_Items from a dataset_.
Content starts

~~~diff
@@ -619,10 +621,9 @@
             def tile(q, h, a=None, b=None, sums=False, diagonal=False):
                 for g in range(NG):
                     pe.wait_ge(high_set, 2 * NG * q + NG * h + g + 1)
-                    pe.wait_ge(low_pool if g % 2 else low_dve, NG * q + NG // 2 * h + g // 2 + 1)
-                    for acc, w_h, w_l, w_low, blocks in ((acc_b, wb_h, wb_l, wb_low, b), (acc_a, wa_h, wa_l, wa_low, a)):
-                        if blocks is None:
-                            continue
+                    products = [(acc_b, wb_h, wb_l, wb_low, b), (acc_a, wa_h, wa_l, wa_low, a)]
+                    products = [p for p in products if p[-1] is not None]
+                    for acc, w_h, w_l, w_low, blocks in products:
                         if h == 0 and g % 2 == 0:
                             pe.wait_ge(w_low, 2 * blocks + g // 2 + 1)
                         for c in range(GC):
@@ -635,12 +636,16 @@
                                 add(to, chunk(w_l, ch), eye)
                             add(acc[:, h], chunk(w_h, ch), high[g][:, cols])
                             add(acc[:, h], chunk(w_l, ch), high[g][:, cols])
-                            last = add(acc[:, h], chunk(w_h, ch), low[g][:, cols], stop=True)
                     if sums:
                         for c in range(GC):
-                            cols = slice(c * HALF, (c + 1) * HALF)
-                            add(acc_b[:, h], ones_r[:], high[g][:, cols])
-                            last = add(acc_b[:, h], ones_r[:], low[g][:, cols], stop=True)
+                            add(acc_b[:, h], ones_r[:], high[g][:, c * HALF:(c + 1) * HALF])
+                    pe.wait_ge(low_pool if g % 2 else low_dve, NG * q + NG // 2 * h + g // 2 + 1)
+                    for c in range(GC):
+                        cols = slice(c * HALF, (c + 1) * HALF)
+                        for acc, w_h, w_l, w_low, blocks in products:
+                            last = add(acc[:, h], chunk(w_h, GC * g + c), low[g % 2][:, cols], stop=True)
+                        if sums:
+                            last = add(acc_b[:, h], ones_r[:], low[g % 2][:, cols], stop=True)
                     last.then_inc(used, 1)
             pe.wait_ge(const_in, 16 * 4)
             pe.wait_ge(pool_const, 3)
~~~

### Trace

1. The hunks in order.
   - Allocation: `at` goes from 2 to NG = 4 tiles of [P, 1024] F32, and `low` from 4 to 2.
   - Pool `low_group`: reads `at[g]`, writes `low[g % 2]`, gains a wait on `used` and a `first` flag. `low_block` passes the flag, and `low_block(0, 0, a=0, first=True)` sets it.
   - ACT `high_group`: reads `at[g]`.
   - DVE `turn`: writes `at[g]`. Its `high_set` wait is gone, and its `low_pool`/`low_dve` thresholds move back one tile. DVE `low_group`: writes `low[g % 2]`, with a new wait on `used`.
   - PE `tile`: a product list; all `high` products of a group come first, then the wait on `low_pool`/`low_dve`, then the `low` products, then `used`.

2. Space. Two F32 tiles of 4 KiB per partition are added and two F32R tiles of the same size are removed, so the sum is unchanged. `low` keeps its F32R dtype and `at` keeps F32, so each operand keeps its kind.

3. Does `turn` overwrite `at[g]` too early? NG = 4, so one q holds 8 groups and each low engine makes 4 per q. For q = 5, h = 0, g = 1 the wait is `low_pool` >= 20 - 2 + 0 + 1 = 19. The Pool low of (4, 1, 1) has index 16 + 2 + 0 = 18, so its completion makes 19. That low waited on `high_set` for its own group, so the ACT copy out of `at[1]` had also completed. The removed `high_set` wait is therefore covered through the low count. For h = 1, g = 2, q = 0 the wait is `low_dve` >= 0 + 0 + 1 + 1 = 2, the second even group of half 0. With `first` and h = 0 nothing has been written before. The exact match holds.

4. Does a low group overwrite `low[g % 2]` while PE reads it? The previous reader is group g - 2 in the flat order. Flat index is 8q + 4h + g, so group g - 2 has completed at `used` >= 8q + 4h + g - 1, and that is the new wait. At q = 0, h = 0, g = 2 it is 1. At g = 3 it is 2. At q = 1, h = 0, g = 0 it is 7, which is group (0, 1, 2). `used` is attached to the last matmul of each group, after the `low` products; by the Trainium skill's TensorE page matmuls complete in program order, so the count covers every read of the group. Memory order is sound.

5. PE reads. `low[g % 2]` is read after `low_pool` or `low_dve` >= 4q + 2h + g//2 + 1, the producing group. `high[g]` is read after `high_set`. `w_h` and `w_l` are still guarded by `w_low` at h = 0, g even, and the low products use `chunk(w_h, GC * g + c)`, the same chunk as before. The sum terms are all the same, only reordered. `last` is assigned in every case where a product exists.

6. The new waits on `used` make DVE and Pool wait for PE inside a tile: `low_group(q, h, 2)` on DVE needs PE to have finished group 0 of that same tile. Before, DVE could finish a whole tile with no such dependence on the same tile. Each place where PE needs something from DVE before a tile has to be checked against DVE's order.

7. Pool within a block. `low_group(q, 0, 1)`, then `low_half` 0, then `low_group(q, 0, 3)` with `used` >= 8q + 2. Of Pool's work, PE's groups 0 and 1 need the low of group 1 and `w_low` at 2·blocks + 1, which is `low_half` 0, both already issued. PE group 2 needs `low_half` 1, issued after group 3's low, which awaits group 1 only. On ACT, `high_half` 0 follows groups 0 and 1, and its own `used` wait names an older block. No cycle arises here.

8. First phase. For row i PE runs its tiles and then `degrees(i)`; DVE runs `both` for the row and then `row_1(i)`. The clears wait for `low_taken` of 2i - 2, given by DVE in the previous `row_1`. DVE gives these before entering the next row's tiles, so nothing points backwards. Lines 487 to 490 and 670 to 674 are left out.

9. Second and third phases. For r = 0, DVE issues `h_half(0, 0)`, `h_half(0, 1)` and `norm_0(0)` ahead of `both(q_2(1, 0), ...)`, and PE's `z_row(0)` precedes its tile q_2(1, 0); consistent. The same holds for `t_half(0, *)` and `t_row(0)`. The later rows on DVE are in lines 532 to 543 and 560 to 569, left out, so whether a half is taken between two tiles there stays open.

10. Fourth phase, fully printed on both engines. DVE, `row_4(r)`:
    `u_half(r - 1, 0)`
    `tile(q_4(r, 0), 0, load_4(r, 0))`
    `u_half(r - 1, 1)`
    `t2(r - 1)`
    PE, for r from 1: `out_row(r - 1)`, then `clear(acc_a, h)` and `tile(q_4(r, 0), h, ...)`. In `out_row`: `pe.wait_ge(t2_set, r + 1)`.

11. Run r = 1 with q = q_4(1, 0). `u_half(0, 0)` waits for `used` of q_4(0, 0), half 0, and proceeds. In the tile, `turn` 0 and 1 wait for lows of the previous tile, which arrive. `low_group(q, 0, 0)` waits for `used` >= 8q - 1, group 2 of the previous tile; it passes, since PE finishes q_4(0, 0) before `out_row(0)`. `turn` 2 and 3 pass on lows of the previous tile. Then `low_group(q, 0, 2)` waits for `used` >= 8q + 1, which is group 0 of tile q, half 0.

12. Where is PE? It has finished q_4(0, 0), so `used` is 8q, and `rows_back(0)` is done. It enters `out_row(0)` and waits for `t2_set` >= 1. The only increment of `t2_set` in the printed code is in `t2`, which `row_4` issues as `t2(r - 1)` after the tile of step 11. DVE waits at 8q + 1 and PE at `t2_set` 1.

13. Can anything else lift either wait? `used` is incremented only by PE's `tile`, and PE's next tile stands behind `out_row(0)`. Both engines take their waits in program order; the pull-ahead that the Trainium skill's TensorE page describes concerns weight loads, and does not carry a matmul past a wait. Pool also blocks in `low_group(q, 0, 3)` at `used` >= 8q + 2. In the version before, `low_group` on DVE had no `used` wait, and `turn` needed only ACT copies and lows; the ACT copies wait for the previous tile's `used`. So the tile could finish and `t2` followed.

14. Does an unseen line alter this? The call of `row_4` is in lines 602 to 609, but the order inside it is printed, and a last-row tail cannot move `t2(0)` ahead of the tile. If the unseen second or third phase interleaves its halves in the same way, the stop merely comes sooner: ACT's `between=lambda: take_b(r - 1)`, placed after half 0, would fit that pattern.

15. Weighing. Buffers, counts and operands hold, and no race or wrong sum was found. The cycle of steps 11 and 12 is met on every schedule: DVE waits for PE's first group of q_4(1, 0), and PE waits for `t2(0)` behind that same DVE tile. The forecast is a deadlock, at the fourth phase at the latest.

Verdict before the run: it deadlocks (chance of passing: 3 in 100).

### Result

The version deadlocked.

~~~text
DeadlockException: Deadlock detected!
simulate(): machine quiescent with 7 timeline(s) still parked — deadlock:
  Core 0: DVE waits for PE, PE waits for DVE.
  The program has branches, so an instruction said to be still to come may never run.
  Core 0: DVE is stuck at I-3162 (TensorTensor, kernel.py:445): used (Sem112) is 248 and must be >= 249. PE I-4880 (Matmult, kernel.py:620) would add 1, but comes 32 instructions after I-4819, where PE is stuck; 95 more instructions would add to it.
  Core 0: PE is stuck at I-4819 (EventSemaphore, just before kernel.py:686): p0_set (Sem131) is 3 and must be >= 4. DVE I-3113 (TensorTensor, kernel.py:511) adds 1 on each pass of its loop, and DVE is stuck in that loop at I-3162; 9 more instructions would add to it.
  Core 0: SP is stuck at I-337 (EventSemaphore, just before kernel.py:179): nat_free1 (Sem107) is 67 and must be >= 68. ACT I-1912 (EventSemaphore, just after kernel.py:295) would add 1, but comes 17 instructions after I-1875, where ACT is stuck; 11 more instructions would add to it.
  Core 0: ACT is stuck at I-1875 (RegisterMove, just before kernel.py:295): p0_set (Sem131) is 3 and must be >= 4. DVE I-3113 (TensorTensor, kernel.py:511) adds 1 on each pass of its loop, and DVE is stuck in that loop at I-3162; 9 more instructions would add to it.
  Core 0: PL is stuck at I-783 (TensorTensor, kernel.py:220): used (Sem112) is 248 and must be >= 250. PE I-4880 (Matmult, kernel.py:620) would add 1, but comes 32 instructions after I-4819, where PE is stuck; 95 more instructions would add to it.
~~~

Content ends

_EXERCISE DESCRIPTION_. Count the lines of the data above where the string "needs" shows up; reply with the number only.

_COMPLETED TASK_. 2